TechNet. Collectively, the plaintiffs' members include hundreds

of thousands of U.S. businesses of all sizes and a variety of

economic sectors.

Among other things, the court rejected the government's

position that the Presidential Proclamation implicated the

President's foreign affairs powers simply because it affects

immigration. The court noted that this Proclamation deals with a

purely domestic economic issue – the loss of employment during a

national pandemic – and that in domestic economic matters, the

national security and foreign affairs justifications for policy

implementations disappear, and normal policy-making channels are

the default, which includes the traditional pathway of public

rulemaking. Indeed, the court said, “there must be some

measure of constraint on Presidential authority in the domestic

sphere in order not to render the executive an entirely monarchical

power in the immigration context, an area within clear legislative

prerogative.”

The court also noted that the Proclamation at issue nullified

significant portions of the Immigration and Nationality Act (INA)

by declaring invalid statutorily established visa categories in

their entirety for the remainder of this calendar year and

indefinitely beyond that deadline. “Until, at a minimum, the

end of the year, the Proclamation simply eliminates H-1B, H-2B,

L-1, and J-1 visas and nullifies the statutes creating those visa

categories,” the court noted, “and rewrites the carefully

delineated balance between protecting American workers and the need

of American businesses to staff their operations with skilled,

specialized, and temporary workers.” The court said that the

work visa provisions of the INA set out a “finely reticulated

statutory scheme” that “reflects a set of legislative

judgments that the entry of international workers is in the

national interest provided they enter the market under the specific

terms and conditions provided by the statute.” The court found

that the President's “wholesale elimination of categories

of workers does not supplement this legislative judgment but rather

explicitly supplants it by refusing admission to all categories of

foreign workers.”

The court granted the plaintiffs' request for a

preliminary injunction pending trial in this action or further

order of the court. The scope of relief applies only to the named

plaintiffs and their members. Some practitioners advise employers

to consider joining NAM or the U.S. Chamber of Commerce to gain

relief under the injunction. The government is expected to

appeal.

USCIS Issues Guidance on Fee Rule Following

Litigation

On September 29, 2020, a U.S. district court preliminarily

enjoined the Department of Homeland Security from implementing or

enforcing any part of U.S. Citizenship and Immigration

Services' (USCIS) rule on its fee schedule and changes to

certain other immigration benefit request requirements.

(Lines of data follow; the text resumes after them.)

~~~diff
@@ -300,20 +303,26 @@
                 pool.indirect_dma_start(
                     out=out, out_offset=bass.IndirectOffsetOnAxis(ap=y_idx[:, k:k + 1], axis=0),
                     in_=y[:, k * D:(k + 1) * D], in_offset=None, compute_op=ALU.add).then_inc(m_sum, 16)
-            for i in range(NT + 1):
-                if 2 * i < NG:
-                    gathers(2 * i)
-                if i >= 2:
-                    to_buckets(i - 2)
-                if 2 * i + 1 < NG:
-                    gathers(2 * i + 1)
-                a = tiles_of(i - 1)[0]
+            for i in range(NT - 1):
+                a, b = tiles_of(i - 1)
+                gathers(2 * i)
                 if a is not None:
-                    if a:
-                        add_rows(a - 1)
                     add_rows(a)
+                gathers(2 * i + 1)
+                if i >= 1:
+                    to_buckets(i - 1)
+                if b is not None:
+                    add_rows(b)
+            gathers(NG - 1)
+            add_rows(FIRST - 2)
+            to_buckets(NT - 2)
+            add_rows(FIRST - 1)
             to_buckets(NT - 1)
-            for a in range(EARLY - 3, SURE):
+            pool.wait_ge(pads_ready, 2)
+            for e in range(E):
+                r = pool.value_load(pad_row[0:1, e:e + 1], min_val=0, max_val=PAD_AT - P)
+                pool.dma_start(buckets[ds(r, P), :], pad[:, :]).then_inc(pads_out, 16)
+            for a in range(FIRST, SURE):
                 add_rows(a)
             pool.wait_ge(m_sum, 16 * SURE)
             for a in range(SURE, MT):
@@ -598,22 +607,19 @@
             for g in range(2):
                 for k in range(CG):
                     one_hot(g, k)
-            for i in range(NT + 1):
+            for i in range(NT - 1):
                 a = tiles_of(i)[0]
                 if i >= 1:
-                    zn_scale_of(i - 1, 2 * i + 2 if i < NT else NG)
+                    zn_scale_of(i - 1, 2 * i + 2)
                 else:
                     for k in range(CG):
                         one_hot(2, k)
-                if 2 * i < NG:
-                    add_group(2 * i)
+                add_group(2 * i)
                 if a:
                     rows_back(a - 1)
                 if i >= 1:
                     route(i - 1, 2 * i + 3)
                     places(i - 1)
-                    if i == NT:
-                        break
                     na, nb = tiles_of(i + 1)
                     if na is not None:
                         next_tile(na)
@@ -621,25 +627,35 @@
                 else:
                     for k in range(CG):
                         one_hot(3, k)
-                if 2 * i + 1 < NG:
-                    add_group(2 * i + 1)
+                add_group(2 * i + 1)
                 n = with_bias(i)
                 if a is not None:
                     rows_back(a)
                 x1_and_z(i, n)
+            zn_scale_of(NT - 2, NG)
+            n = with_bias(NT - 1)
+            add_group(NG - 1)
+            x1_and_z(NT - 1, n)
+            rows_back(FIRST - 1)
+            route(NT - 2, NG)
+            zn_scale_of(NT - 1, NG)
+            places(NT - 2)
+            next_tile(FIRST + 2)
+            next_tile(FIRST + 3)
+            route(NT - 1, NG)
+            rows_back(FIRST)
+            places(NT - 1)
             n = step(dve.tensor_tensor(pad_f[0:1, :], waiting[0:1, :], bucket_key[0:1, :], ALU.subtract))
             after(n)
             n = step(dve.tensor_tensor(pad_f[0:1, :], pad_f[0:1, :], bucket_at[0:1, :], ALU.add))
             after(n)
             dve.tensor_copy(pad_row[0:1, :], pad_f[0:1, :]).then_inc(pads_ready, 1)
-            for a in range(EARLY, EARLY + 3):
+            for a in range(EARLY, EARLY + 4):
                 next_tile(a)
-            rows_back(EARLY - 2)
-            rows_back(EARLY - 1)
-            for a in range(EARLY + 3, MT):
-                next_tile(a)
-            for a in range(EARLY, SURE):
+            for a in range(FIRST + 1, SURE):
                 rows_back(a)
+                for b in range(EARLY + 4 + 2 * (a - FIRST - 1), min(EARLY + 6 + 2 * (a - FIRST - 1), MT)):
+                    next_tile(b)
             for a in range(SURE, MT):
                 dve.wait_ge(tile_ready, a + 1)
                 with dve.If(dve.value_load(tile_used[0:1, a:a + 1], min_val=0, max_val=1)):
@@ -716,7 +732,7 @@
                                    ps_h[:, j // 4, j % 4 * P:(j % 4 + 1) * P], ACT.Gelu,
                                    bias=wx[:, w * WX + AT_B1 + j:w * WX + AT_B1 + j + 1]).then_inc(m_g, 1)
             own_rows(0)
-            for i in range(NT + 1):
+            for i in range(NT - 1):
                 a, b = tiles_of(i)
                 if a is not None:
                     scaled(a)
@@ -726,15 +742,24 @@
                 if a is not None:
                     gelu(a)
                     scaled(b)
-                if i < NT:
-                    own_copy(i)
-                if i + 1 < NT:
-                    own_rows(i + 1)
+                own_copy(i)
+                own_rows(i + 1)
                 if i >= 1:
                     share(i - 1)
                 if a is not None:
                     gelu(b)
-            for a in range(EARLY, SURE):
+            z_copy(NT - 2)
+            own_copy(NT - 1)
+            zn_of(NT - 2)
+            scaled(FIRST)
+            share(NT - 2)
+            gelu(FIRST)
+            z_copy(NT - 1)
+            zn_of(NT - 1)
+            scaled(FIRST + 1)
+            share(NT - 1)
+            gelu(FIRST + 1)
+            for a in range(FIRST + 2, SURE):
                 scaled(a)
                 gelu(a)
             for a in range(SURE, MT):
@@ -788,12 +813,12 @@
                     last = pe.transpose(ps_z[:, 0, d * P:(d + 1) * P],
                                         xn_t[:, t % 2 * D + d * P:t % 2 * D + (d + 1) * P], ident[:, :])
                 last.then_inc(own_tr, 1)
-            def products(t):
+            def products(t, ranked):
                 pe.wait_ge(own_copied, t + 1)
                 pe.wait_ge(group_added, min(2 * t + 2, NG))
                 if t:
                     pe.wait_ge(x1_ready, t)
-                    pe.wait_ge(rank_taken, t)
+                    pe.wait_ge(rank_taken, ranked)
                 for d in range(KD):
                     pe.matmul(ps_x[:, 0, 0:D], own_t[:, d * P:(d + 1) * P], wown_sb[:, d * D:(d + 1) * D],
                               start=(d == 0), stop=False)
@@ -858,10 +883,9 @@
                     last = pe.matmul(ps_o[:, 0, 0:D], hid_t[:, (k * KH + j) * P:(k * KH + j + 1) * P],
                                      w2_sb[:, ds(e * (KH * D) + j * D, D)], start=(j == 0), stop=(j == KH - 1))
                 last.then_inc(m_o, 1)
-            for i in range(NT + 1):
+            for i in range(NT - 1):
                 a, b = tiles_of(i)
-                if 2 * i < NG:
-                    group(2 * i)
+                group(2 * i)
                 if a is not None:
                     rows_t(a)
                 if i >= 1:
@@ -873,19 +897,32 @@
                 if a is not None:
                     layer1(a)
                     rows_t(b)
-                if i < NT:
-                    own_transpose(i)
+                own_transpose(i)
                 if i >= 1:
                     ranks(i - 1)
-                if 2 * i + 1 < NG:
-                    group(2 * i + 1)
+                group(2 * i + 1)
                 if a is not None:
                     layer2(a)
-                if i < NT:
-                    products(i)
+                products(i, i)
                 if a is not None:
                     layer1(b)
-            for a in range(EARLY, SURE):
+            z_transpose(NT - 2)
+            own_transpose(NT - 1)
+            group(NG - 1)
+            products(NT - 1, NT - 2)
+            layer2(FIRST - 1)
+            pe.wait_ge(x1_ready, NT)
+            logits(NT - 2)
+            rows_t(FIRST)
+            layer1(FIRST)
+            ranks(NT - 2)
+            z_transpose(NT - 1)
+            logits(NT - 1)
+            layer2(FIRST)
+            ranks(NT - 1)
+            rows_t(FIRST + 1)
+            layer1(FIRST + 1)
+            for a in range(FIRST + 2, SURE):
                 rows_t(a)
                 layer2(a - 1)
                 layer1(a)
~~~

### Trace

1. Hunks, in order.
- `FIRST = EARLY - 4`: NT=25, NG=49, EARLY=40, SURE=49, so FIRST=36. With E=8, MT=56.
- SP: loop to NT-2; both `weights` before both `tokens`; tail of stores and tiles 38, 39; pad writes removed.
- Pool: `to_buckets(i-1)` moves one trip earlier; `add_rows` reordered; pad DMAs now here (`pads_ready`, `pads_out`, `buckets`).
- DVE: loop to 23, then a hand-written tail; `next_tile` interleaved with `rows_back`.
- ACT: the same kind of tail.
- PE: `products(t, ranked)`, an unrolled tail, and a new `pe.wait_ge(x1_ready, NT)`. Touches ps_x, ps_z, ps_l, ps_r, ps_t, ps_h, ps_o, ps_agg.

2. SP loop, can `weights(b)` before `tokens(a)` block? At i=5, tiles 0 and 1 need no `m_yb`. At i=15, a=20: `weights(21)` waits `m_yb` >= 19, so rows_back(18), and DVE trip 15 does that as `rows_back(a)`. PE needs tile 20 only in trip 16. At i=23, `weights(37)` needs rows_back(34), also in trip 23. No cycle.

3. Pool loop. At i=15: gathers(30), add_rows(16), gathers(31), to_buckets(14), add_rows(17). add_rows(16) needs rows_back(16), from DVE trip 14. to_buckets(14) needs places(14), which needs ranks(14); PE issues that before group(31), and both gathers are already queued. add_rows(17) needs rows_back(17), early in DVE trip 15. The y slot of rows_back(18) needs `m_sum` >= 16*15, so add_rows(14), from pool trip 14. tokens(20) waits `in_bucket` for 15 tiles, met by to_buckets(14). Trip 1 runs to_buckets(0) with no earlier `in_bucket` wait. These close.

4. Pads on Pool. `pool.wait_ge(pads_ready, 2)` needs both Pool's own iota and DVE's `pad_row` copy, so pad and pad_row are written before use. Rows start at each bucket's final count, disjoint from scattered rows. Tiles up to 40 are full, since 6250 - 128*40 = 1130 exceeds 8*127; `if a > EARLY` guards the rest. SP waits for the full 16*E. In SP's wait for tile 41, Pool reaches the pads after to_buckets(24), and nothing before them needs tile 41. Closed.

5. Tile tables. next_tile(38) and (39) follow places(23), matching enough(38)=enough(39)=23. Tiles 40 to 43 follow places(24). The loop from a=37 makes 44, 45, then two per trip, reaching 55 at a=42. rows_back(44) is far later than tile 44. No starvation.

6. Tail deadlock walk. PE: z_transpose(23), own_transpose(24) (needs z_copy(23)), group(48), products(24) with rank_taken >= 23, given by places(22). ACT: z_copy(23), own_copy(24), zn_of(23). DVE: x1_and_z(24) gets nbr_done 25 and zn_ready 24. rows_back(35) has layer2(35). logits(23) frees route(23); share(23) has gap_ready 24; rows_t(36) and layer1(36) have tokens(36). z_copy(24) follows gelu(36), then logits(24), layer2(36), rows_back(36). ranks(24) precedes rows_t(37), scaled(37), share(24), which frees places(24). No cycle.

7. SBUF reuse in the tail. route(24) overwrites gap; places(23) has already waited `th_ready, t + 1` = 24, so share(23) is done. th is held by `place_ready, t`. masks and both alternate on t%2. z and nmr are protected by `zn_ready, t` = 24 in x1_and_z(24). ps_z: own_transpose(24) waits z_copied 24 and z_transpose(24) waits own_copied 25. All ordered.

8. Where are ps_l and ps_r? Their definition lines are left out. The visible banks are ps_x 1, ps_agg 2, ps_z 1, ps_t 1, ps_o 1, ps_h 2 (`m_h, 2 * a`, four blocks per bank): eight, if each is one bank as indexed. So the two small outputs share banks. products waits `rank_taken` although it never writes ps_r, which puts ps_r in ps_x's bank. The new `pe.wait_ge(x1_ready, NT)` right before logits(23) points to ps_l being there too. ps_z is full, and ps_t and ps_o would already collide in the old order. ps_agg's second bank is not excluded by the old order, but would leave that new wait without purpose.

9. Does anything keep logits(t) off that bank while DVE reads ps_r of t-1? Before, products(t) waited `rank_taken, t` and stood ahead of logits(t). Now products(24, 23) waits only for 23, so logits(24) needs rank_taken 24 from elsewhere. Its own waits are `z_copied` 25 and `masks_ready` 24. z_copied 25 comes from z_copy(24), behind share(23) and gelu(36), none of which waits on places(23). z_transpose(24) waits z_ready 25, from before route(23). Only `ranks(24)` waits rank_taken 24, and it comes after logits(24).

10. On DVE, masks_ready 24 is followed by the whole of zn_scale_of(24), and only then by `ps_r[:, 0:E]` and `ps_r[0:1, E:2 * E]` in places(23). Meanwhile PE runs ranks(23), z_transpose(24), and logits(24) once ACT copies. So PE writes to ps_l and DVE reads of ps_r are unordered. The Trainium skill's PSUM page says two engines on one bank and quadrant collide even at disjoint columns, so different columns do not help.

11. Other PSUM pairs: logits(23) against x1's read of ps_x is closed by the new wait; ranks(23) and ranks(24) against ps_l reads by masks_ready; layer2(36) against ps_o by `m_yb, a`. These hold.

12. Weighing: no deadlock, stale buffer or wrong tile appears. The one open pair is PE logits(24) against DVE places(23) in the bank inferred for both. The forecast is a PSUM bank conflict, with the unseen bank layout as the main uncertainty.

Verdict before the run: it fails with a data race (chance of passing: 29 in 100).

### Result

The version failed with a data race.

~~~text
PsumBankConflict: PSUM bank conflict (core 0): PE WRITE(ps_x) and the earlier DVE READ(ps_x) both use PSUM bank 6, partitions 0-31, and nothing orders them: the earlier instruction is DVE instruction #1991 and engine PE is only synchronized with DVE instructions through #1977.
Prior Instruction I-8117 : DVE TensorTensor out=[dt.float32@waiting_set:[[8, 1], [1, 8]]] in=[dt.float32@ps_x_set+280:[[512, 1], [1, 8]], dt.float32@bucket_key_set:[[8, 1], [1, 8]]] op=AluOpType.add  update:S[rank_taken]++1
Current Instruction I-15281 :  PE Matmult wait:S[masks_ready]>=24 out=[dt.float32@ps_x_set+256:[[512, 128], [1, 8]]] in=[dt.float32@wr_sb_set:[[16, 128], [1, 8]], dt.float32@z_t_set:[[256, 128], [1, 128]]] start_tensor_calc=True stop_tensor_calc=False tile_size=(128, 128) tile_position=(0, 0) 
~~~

USCIS said that while the rule is preliminarily enjoined, the

agency will continue to:

  • Accept USCIS forms with the current editions and current fees;

    and

  • Use the current regulations and guidance to adjudicate

    applications and petitions. This includes accepting and

    adjudicating fee waiver requests as provided under

    Adjudicator's Field Manual chapters 10.9 and 10.10.

DHS Proposes Rule to Amend Affidavit of Support

Regulations

The Department of Homeland Security (DHS) proposes to amend

its regulations governing affidavit of support requirements.

Certain immigrants must submit an Affidavit of Support

executed by a sponsor who agrees to provide financial support to

the sponsored immigrant and accepts liability for reimbursing the

costs of any means-tested public benefits a sponsored immigrant

receives while the affidavit is in effect. In its October 2, 2020,

notice of proposed rulemaking, DHS proposes to clarify how a

sponsor demonstrates the means to maintain income, such as revising

the documentation that sponsors and household members must submit.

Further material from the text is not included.